Love Birds: Clint + Lisa Hartman Black Say ‘Masked Singer’ Inspired New Music
Clint Black and his wife Lisa Hartman Black prove inspiration can come from just about anywhere. When their time on The Masked Singer ended, the country singer was moved to write a new love song to sing with his bride of nearly 30 years.
It took some effort, but "'Til the End of Time' will drop on Dec. 3, one day after their Ryman Auditorium concert. During a conversation with Taste of Country about their time on the FOX television show and what's next, Black described a ballad that he says he customized for his wife to sing with him.
Famously, they took "When I Said I Do" to No. 1 on country airplay charts in 1991. This new song is a power ballad with plenty of guitar.
"I beat my head on the wall for about three days getting nowhere, musically or lyrically," Clint Black says. "Then I thought of the opening line, 'I can tell you how the story never ends.' I thought, 'OK that's us. Till the end of time."
The new song came when their taping for The Masked Singer ended. The couple were revealed as the Snow Owls during Wednesday night's (Nov. 11) episode of the show and both agree leaving was bittersweet, but being there was far more work than they realized going in.

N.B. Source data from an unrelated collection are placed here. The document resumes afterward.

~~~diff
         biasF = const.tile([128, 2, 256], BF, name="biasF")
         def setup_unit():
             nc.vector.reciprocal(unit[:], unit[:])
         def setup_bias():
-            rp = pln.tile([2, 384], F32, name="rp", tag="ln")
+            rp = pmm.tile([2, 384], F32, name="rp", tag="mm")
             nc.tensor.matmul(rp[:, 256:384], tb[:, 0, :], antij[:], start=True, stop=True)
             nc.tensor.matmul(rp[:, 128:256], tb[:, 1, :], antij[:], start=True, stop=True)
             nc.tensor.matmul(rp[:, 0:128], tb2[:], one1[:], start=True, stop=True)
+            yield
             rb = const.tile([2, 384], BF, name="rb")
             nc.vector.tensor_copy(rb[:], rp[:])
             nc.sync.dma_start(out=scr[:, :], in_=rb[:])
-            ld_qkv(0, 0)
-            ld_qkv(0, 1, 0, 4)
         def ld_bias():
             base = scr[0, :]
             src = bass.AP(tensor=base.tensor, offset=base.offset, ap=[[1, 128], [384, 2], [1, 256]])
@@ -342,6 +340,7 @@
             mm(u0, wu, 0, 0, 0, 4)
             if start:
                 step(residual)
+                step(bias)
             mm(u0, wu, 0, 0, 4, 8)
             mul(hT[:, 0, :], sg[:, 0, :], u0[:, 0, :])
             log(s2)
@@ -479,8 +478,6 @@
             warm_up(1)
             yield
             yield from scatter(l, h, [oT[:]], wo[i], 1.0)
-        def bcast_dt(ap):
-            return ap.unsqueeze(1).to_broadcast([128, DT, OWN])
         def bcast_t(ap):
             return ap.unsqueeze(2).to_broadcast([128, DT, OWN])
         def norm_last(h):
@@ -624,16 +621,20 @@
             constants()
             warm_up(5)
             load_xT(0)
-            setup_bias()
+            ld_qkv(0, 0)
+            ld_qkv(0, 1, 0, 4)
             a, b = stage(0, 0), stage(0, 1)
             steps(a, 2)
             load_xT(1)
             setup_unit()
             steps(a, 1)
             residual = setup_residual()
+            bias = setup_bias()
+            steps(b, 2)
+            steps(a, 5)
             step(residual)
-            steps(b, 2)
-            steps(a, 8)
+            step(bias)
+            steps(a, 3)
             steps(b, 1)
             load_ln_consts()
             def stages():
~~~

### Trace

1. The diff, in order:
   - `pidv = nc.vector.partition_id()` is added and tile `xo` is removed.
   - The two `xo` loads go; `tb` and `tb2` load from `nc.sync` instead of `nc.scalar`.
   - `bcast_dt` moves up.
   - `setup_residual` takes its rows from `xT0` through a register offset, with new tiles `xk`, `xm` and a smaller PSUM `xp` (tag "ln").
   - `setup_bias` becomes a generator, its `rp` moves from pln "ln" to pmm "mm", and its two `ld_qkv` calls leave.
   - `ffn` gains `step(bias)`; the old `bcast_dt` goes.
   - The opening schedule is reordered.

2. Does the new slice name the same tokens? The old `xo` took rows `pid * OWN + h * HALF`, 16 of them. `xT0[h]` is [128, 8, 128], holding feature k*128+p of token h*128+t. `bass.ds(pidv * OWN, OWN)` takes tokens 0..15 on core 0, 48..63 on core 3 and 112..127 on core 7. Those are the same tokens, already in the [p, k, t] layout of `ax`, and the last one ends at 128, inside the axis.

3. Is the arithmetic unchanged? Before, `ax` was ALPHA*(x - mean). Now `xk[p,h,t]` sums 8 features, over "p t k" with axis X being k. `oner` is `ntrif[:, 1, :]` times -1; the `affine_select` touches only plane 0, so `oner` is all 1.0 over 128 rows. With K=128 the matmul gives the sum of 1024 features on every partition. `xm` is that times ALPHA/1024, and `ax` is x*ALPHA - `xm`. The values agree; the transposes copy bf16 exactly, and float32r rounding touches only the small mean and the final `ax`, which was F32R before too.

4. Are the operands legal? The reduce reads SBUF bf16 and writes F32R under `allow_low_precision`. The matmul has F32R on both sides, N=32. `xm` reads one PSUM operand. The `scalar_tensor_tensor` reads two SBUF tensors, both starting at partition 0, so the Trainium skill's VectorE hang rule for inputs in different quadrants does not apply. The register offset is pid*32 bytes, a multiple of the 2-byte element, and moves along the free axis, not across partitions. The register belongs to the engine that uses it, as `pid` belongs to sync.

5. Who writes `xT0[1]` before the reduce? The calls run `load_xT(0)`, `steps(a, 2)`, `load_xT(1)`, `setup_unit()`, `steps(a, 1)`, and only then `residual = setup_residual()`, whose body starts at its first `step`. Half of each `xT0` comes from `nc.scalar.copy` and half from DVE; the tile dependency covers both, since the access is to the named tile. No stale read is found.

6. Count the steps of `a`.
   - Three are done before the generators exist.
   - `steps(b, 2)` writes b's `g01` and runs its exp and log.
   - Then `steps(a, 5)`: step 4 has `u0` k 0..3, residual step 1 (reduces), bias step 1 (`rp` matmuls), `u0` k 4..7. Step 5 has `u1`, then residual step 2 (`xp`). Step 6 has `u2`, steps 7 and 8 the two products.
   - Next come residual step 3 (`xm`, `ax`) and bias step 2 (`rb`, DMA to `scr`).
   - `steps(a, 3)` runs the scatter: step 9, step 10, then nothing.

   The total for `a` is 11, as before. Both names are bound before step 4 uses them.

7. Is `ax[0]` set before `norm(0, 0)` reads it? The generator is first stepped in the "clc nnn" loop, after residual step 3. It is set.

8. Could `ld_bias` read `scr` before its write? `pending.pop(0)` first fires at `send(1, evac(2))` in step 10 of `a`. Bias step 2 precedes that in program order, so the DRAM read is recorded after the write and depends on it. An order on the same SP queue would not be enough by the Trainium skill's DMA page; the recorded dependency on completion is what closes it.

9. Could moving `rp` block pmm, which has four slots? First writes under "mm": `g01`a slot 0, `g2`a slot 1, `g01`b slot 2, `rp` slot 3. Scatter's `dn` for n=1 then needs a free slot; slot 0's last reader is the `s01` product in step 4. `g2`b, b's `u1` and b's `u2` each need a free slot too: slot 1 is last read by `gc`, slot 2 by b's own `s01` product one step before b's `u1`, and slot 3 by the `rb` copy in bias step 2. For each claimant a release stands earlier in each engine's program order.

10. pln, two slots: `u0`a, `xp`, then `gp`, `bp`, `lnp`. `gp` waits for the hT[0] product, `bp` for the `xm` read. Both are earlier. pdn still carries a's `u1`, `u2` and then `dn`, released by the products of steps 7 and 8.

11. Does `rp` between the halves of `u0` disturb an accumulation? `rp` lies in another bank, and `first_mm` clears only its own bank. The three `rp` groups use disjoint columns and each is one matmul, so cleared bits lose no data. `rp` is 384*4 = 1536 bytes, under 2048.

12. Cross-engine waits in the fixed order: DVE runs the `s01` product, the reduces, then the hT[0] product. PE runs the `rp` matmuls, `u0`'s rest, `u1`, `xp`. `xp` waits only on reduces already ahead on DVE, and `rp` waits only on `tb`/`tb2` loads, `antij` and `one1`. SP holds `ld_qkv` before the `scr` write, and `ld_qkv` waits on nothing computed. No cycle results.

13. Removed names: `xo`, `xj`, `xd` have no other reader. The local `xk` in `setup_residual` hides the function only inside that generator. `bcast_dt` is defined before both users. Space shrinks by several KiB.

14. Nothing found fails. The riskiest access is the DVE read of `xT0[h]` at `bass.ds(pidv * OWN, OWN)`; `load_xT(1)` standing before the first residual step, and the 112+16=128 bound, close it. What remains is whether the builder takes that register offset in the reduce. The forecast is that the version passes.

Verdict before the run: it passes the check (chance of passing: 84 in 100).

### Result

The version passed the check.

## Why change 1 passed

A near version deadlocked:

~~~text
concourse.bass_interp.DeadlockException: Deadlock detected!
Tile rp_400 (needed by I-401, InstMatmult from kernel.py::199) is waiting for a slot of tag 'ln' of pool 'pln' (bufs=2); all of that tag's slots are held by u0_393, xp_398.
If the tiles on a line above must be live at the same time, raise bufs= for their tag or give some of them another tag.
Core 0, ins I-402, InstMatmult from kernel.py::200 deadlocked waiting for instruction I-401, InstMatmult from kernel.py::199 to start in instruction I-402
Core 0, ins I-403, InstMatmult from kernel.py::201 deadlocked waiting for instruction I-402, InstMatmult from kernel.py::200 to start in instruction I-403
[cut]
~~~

"You go, 'Mask? I get that it's gonna be tricky," Lisa Hartman Black says. "You do your fitting and then all of a sudden you're in an egg and you're navigating around a stage and you can't see and you just don't want to fall off the stage."
Did you literally know what you were getting into?
Clint: Oh yeah.
Lisa: We knew we were going into an egg, but we didn't know how to operate it.
Clint: They create those costumes from nothing, so they don't know until we're all in them, working the egg, how it's gonna work for us. It was pretty complicated. The amount of space for us in the egg for us to stand and walk was very limited. We had to learn to adapt while sweating profusely.
Your costume was fairly stationary, so by design you couldn't do a lot of dancing. Was this beneficial?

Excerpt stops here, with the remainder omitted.